Scan the records for the word "increments". Copy each line that includes it.

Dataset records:
Start of Block
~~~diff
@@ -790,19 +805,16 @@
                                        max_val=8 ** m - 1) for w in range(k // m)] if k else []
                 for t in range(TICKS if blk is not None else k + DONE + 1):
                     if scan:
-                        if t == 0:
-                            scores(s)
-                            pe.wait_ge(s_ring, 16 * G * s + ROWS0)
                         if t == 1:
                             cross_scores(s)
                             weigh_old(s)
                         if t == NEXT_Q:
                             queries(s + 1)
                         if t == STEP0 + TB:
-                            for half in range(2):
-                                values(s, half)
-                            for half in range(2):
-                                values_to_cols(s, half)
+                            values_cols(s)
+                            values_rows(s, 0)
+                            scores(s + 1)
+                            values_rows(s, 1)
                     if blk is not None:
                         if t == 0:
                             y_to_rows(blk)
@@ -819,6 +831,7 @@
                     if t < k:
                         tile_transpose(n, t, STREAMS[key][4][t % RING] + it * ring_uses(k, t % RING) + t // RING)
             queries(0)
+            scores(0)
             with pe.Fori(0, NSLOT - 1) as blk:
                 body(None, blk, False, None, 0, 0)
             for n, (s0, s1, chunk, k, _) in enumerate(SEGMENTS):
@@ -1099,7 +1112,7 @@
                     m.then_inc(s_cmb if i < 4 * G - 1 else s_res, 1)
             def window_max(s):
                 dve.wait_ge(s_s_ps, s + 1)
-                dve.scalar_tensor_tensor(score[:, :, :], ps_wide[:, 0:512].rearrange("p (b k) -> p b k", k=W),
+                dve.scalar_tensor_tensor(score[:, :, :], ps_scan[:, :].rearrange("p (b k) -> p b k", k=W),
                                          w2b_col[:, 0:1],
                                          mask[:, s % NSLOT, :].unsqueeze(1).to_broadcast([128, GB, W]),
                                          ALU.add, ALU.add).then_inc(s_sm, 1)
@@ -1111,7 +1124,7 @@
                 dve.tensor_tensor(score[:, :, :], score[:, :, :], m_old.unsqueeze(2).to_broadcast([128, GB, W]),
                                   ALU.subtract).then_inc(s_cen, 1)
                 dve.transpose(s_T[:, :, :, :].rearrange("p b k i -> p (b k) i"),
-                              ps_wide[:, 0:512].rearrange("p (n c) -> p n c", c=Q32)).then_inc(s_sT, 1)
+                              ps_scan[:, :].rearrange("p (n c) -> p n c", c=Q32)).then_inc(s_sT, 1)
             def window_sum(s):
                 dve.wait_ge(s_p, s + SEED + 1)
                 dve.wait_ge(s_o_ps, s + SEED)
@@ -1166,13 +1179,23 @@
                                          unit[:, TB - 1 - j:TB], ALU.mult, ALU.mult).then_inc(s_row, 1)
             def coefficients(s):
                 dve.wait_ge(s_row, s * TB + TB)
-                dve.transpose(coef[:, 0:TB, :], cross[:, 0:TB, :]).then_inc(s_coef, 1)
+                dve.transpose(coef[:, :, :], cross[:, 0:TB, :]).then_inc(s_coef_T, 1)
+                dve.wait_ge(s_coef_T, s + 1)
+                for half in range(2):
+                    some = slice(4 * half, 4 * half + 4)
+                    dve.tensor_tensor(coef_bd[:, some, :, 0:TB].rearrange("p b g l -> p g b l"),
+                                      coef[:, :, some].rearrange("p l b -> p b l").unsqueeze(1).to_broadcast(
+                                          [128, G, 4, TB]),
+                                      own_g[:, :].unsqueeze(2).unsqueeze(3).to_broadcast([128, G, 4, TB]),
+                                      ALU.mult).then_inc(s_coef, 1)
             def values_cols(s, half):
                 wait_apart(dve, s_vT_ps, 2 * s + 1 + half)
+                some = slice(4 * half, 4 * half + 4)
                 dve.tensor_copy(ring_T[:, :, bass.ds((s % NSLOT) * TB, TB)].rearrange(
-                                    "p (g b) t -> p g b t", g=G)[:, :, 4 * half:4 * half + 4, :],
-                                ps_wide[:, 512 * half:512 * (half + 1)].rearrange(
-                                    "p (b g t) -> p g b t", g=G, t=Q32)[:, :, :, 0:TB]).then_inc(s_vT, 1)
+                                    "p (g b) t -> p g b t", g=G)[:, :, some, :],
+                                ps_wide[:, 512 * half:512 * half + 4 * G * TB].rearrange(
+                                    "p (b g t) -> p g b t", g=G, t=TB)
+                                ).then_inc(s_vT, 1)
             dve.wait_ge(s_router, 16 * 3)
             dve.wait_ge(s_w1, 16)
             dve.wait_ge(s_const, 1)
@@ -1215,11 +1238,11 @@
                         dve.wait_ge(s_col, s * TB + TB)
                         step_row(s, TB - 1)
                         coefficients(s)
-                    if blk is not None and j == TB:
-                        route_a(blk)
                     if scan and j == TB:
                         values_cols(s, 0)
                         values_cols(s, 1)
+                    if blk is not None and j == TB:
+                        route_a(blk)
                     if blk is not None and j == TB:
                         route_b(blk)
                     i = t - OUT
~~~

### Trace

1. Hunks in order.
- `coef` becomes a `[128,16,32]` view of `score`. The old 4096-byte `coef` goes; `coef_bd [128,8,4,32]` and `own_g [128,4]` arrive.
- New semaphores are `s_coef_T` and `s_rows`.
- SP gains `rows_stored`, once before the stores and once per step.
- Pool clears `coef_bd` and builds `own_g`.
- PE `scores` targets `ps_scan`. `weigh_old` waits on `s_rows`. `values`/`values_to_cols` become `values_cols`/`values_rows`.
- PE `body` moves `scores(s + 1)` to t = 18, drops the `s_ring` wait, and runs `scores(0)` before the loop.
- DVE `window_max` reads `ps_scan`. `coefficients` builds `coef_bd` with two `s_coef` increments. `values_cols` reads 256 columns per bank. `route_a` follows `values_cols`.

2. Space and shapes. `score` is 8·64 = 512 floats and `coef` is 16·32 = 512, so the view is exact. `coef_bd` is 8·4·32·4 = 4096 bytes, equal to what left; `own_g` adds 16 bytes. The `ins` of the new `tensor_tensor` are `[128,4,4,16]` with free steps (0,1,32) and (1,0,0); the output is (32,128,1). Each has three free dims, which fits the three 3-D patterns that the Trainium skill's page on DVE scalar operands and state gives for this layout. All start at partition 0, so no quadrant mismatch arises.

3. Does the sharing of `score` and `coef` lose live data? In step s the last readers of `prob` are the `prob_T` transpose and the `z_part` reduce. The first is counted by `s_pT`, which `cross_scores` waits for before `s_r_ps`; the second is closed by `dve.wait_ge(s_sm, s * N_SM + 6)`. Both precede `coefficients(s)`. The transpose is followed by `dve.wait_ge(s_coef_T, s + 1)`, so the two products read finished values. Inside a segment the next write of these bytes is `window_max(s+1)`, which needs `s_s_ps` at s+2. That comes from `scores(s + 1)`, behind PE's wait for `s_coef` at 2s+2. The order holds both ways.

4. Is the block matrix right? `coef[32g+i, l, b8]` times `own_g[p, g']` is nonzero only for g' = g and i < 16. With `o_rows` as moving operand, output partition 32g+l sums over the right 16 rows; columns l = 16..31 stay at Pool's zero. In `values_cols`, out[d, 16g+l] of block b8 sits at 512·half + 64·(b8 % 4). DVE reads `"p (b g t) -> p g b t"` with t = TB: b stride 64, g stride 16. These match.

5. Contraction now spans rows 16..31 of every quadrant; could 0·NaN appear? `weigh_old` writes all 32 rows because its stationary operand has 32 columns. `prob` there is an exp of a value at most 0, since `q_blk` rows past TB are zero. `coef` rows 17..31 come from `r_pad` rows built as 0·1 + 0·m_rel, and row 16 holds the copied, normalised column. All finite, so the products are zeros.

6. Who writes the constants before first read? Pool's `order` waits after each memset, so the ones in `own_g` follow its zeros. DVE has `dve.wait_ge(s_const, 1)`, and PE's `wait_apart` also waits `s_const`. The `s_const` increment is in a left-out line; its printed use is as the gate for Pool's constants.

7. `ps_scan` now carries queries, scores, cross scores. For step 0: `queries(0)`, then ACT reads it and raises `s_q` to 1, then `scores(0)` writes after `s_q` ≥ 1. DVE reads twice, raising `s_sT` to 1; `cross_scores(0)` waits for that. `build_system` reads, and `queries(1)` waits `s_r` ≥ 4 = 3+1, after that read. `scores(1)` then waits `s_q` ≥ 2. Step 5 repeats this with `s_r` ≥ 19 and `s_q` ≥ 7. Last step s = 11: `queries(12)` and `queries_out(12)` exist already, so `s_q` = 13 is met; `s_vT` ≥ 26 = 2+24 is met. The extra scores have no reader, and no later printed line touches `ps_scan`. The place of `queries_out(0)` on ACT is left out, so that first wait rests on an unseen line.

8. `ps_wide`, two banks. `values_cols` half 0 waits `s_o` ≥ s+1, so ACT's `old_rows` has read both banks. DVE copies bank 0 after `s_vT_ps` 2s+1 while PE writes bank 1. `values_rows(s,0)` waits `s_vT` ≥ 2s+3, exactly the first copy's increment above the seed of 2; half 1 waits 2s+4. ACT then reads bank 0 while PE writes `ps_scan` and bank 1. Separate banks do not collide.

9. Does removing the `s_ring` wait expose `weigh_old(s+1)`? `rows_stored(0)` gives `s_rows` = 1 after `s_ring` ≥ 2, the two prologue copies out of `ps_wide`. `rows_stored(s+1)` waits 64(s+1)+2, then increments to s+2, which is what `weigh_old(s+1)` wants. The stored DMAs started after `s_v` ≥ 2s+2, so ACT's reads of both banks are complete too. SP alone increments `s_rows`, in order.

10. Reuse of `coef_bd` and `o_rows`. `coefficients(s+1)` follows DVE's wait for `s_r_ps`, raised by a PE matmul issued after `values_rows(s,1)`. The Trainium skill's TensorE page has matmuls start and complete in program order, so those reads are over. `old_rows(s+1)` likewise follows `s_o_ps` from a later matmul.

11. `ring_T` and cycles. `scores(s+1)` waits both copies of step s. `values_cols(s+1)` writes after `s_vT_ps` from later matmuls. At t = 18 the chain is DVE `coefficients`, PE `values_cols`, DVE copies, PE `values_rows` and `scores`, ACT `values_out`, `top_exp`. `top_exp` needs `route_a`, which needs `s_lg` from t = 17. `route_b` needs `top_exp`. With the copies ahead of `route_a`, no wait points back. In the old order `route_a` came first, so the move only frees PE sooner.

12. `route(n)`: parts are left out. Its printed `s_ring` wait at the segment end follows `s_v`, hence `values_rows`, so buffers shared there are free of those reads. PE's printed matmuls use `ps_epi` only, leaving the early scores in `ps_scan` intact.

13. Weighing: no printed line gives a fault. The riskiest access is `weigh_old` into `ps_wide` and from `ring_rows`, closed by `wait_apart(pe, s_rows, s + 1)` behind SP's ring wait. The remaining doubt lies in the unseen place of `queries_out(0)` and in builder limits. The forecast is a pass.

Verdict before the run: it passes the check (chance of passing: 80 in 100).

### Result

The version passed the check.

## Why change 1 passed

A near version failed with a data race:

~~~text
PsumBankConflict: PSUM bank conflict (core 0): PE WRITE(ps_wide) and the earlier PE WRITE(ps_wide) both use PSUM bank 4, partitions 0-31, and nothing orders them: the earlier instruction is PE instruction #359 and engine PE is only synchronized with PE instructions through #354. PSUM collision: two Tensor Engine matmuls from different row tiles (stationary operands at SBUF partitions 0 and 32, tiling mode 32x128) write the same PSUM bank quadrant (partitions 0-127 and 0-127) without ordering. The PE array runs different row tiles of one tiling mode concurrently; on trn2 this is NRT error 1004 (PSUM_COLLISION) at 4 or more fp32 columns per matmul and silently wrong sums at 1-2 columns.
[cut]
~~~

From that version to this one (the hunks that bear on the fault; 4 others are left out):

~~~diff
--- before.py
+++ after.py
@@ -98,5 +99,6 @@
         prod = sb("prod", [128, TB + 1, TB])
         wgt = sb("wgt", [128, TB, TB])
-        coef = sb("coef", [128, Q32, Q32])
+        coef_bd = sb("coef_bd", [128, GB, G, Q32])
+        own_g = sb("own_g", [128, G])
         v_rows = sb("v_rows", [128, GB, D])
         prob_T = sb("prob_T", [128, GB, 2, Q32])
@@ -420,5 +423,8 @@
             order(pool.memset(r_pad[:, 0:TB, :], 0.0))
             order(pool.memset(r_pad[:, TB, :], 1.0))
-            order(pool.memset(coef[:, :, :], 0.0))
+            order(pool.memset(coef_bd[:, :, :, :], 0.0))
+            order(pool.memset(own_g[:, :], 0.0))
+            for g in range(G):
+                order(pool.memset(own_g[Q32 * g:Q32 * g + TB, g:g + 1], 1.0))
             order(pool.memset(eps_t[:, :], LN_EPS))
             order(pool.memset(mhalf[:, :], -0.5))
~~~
End of Block
> **Task solution**:
- DVE `window_max` reads `ps_scan`. `coefficients` builds `coef_bd` with two `s_coef` increments. `values_cols` reads 256 columns per bank. `route_a` follows `values_cols`.
9. Does removing the `s_ring` wait expose `weigh_old(s+1)`? `rows_stored(0)` gives `s_rows` = 1 after `s_ring` ≥ 2, the two prologue copies out of `ps_wide`. `rows_stored(s+1)` waits 64(s+1)+2, then increments to s+2, which is what `weigh_old(s+1)` wants. The stored DMAs started after `s_v` ≥ 2s+2, so ACT's reads of both banks are complete too. SP alone increments `s_rows`, in order.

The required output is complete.